Please filter the listing below and copy out the lines that hold "sync".
▽
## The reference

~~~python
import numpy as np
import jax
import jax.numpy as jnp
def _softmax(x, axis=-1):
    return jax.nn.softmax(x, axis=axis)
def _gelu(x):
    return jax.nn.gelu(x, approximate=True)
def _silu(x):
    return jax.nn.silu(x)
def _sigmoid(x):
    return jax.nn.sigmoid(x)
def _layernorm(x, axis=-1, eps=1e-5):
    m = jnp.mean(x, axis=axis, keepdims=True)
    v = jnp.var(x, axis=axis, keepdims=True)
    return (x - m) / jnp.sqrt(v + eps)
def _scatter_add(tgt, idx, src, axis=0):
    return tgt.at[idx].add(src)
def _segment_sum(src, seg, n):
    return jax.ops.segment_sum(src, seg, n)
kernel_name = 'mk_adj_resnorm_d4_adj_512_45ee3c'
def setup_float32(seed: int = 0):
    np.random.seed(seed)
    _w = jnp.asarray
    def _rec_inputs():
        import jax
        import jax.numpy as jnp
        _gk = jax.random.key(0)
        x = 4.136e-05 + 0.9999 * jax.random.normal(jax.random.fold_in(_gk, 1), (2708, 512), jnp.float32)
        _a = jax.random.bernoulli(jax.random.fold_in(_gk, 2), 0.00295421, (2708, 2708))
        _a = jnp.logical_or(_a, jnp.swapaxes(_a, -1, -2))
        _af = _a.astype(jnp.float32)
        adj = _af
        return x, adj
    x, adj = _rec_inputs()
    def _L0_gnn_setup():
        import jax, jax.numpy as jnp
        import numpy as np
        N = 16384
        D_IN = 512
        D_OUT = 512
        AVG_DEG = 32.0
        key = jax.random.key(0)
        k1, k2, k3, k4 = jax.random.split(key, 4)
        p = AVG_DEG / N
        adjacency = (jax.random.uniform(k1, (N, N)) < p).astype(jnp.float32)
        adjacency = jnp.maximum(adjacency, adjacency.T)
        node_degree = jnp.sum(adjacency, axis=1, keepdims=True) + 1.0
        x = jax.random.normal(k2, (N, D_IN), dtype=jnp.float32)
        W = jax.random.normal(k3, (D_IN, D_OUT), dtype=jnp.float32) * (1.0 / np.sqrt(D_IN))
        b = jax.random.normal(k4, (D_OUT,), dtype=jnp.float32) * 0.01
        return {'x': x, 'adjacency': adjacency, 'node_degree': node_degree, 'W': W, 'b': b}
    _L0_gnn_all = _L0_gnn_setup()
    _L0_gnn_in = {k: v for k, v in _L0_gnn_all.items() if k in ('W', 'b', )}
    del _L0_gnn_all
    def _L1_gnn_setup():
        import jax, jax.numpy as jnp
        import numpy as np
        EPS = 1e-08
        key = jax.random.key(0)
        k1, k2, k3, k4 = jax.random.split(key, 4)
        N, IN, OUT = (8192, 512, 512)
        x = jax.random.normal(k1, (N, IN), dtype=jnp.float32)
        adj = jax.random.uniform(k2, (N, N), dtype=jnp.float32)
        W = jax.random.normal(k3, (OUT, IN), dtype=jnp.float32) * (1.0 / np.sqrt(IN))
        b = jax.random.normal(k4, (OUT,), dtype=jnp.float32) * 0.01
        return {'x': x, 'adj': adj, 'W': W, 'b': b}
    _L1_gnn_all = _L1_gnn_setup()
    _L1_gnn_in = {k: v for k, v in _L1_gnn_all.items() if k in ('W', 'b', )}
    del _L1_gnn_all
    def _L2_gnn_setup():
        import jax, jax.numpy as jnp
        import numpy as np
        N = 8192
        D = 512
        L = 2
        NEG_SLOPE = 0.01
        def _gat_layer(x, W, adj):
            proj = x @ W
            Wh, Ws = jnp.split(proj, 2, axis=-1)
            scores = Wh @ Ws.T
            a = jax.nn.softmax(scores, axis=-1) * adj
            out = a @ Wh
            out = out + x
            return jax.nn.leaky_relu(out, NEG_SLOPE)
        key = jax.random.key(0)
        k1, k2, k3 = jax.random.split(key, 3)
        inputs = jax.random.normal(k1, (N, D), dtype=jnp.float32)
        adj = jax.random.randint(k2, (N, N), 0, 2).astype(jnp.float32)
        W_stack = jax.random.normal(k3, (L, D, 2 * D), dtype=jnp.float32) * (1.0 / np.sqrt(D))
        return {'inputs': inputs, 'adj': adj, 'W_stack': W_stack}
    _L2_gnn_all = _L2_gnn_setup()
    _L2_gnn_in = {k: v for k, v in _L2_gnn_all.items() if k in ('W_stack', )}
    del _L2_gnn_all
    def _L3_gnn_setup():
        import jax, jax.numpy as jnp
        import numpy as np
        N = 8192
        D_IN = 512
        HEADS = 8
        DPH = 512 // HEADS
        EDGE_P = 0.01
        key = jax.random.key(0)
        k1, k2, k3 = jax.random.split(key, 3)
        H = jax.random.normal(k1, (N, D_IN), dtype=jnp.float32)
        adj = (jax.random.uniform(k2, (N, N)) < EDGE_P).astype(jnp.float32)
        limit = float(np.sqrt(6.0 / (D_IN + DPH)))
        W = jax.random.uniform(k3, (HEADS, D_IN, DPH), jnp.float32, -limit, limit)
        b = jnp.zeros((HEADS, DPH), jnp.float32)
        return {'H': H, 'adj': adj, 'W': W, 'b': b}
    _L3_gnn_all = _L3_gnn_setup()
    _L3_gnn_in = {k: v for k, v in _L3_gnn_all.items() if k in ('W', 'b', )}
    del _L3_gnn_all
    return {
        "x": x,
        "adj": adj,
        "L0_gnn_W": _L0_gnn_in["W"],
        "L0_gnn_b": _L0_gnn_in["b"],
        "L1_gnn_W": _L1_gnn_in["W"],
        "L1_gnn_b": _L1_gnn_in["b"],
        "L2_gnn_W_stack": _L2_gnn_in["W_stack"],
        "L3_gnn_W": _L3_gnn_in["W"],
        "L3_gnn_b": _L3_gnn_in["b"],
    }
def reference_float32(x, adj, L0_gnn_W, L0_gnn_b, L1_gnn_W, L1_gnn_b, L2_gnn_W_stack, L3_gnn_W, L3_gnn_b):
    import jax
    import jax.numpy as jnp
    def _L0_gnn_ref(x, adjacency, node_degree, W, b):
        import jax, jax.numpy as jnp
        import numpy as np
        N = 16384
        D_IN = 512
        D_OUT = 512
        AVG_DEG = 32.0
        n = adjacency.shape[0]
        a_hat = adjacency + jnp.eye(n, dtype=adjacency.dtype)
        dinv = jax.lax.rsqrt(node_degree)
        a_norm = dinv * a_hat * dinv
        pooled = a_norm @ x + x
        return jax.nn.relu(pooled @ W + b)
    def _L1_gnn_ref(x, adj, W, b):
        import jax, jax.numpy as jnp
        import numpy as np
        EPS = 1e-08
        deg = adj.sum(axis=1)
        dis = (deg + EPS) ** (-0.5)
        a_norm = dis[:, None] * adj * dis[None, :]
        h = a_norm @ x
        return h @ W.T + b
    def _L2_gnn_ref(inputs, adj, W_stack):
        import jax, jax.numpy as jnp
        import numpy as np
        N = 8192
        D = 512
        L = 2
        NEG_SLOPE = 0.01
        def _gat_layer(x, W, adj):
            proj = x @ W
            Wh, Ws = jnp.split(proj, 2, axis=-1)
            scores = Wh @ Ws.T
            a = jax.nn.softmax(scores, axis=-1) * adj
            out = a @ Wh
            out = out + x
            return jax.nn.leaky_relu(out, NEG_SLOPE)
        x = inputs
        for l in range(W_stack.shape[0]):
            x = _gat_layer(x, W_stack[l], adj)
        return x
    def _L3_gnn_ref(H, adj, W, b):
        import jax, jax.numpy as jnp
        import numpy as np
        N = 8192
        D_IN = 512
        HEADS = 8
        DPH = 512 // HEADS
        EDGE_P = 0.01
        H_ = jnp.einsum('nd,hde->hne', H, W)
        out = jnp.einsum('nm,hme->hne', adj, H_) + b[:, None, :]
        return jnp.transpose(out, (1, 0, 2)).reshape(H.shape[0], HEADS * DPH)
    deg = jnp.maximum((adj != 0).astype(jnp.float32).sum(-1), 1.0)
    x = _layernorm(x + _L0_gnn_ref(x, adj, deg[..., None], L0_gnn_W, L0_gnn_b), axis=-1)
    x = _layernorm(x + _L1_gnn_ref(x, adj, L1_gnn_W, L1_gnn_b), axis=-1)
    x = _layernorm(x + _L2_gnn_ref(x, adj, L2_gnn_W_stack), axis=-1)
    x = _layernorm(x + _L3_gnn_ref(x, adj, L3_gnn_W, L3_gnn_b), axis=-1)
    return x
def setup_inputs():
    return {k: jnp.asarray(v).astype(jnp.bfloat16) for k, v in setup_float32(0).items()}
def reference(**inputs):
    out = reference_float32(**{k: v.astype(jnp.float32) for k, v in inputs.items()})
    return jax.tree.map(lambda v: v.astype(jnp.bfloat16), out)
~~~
△
▽
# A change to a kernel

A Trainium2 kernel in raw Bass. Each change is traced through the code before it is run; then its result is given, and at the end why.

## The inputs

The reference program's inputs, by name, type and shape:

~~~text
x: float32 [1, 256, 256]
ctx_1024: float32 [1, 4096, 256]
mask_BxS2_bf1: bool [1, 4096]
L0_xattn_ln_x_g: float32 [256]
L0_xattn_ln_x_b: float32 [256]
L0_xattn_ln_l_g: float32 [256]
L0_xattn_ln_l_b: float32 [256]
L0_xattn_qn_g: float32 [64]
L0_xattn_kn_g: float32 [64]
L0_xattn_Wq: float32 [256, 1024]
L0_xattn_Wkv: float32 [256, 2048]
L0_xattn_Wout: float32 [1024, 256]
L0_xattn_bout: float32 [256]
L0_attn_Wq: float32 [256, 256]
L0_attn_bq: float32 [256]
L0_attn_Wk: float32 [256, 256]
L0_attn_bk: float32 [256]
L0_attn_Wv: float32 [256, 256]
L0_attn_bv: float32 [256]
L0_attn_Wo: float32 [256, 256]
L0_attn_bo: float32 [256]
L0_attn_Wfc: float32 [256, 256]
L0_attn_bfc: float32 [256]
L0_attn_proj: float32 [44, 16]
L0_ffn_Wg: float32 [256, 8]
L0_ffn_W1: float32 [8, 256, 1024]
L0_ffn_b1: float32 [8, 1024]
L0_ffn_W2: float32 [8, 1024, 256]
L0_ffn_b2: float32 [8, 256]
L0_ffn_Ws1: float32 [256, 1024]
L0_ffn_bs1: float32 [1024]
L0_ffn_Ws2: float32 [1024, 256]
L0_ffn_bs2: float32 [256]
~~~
△
▽
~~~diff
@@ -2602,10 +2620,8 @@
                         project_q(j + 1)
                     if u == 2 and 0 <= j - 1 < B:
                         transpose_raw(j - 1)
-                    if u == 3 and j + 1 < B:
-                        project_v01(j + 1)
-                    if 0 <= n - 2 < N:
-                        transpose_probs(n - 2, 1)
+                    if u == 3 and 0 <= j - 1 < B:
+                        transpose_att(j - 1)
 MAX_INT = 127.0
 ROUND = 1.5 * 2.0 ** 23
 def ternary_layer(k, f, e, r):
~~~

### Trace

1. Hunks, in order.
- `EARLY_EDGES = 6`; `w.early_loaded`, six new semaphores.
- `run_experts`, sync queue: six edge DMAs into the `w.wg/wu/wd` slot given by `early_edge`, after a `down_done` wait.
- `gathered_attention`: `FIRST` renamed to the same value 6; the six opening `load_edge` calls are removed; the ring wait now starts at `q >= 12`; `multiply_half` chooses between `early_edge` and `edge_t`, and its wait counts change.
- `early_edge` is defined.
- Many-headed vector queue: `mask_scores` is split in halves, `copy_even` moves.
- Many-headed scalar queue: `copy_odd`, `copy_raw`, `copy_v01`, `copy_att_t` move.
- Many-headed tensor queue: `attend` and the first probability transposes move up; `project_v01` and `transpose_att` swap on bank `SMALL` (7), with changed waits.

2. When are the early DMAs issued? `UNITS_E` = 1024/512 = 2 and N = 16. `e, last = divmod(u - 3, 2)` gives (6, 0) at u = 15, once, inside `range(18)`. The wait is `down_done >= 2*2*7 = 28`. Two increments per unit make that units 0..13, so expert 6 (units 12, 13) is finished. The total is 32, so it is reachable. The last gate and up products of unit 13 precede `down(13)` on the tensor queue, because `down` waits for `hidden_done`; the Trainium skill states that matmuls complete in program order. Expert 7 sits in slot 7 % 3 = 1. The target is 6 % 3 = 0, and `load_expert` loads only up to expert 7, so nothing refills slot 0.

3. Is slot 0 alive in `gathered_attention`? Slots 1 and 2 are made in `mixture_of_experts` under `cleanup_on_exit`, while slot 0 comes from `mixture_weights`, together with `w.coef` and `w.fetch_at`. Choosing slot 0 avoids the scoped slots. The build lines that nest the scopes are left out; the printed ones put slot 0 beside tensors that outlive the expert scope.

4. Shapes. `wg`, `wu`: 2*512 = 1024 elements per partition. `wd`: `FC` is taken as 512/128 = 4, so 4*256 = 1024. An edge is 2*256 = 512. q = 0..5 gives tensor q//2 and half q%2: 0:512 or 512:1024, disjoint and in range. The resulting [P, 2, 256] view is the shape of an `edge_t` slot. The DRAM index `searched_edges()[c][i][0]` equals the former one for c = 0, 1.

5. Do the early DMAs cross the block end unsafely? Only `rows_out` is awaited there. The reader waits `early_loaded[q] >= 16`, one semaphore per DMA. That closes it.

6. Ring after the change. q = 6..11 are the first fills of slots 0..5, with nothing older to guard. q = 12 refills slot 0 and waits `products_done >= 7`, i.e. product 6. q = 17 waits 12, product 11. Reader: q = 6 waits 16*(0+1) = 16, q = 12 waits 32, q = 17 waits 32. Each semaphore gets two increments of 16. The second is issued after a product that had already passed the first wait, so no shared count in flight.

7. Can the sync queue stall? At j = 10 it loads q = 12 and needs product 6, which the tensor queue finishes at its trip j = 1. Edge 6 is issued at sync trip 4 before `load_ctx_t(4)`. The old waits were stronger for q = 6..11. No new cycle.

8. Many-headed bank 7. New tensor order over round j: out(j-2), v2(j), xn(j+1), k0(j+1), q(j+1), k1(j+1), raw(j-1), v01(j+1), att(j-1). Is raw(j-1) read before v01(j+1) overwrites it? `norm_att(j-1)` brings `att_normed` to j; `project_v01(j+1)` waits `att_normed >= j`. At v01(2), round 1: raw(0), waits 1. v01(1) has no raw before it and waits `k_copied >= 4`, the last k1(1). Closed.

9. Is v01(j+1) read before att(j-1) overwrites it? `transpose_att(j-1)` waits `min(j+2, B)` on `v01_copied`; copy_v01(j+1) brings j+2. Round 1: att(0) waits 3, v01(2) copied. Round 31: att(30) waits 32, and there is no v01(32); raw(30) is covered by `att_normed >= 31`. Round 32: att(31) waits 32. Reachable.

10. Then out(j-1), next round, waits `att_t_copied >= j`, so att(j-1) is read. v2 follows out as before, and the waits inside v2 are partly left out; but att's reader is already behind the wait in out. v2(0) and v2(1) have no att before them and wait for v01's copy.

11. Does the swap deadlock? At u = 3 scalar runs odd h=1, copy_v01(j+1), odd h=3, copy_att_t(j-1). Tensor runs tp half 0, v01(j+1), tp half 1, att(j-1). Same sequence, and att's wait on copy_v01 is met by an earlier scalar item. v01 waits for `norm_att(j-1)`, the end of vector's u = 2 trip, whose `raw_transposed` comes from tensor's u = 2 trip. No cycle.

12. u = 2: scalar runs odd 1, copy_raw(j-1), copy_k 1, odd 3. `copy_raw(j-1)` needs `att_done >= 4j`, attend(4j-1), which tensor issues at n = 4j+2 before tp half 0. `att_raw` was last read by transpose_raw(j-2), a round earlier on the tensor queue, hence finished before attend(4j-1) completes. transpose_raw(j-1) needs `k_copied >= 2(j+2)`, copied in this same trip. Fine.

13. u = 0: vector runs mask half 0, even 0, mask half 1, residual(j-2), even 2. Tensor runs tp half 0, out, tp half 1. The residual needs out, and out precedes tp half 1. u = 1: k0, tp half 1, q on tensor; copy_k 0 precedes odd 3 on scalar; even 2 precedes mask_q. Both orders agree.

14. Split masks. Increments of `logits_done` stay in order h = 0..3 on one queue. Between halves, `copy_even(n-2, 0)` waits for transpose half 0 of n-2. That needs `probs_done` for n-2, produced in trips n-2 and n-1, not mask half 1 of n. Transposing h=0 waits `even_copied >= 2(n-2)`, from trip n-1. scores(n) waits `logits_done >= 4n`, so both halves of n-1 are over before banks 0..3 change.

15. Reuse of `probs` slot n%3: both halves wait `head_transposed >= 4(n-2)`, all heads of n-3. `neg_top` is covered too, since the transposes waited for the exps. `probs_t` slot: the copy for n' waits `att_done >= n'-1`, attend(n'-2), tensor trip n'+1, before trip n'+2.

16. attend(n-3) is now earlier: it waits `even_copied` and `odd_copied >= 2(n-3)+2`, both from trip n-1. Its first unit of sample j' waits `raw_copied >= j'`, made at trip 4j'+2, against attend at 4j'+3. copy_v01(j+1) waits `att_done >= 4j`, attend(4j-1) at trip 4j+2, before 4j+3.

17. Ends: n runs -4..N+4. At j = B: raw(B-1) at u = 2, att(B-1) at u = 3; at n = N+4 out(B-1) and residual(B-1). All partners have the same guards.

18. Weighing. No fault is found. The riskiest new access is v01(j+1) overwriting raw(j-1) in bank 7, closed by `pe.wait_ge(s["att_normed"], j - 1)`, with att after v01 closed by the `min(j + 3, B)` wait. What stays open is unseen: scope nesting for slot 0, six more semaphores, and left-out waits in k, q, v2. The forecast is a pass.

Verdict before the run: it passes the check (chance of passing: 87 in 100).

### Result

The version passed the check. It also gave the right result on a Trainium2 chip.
△
#### Written response:
- `run_experts`, sync queue: six edge DMAs into the `w.wg/wu/wd` slot given by `early_edge`, after a `down_done` wait.
7. Can the sync queue stall? At j = 10 it loads q = 12 and needs product 6, which the tensor queue finishes at its trip j = 1. Edge 6 is issued at sync trip 4 before `load_ctx_t(4)`. The old waits were stronger for q = 6..11. No new cycle.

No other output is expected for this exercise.